Short Answer 
A probability distribution describes the likelihood of outcomes and must meet the criteria of summing to 1 and having non-negative values. In the analysis, only Distribution A is valid, as it is the only one that sums to 1 without any negative probabilities.
Step 1: Understanding Probability Distributions
A probability distribution is a function that describes the likelihood of different outcomes in a random experiment. For a distribution to be valid, it must meet certain criteria, primarily that all probabilities sum up to 1. Additionally, all probabilities must be non-negative, meaning they cannot be less than zero.
Step 2: Analyzing the Provided Distributions
Each distribution must be evaluated based on the criteria mentioned. In the provided options, we can analyze each one based on their probability values:
- Distribution A: Probabilities add to 1 (0.45 + 0.16 + 0.39 = 1, valid).

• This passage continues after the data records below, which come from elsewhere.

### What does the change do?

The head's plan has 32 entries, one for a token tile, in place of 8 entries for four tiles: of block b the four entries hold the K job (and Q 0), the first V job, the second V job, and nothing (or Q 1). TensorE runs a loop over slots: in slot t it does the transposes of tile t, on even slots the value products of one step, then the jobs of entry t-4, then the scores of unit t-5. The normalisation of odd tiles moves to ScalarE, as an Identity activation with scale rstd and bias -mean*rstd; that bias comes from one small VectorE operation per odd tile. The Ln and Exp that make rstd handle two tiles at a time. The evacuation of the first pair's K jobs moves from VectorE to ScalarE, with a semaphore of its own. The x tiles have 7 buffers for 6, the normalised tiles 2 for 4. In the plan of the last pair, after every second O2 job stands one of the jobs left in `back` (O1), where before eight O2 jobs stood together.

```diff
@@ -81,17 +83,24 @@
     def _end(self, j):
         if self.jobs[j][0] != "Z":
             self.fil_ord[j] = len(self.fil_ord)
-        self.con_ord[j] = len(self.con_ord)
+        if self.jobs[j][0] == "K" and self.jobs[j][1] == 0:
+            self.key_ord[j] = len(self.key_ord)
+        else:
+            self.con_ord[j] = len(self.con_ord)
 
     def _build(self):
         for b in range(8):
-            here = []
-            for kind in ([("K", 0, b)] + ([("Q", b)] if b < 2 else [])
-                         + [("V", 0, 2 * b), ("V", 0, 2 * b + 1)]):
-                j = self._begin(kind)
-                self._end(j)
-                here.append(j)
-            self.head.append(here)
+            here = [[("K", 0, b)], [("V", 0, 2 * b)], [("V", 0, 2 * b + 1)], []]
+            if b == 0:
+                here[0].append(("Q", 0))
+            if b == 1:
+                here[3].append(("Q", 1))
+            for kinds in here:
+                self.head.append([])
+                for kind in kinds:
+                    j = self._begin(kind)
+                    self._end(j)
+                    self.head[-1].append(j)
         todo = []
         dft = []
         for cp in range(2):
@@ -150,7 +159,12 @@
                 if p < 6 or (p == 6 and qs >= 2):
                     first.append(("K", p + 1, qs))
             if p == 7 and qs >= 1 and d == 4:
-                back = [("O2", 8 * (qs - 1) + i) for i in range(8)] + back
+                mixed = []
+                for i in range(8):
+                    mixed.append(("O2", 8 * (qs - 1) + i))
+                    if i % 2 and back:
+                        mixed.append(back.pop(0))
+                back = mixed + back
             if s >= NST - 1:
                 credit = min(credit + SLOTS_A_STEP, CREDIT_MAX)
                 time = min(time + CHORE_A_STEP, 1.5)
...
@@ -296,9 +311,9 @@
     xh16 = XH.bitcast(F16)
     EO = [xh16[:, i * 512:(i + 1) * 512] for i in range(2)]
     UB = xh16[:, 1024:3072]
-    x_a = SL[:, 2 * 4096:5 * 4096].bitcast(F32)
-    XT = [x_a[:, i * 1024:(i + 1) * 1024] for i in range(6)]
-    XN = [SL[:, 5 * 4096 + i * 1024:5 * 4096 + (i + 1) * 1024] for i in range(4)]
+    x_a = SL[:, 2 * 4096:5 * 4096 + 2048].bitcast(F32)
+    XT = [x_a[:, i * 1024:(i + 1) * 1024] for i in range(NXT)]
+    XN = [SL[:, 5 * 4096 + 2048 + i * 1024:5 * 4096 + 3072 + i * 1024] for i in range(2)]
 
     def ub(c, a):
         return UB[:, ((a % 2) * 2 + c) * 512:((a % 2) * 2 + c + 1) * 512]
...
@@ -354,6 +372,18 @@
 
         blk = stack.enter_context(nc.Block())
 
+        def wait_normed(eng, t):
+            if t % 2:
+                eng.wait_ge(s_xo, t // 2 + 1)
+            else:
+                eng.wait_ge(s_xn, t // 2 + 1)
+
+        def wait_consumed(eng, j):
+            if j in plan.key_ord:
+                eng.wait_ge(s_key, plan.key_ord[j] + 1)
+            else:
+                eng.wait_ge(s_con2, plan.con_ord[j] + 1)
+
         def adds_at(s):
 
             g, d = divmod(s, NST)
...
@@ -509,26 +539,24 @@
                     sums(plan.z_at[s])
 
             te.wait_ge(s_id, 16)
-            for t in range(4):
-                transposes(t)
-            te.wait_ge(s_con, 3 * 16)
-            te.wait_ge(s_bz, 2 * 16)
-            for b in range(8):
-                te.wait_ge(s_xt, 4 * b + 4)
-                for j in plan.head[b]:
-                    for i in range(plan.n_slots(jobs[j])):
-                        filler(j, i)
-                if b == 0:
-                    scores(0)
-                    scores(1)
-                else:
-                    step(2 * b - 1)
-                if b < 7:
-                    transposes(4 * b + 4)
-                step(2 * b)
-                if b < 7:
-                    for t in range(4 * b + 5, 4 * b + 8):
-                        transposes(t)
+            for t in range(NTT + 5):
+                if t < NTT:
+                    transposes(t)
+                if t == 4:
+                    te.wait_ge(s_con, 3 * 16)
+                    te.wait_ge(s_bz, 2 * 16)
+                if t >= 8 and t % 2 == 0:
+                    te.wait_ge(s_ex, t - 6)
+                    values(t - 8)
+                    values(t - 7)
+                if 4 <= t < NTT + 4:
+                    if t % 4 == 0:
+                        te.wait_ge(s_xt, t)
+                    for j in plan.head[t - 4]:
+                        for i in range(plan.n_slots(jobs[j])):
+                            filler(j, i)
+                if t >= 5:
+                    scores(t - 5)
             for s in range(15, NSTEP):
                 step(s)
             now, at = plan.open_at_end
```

- Distribution B: Includes a negative probability (-0.14, invalid).
- Distribution C: Contains a negative probability (-0.87, invalid).
- Distribution D: Sums to 2.81 (invalid as it exceeds 1).
Step 3: Conclusion on Validity
From the analysis, only Distribution A satisfies the requirement of being a valid probability distribution. It is the only option where the probabilities add up to 1 without any negative values. Therefore, for anyone studying probability distributions, remember to check for the total sum and the sign of each probability to determine validity.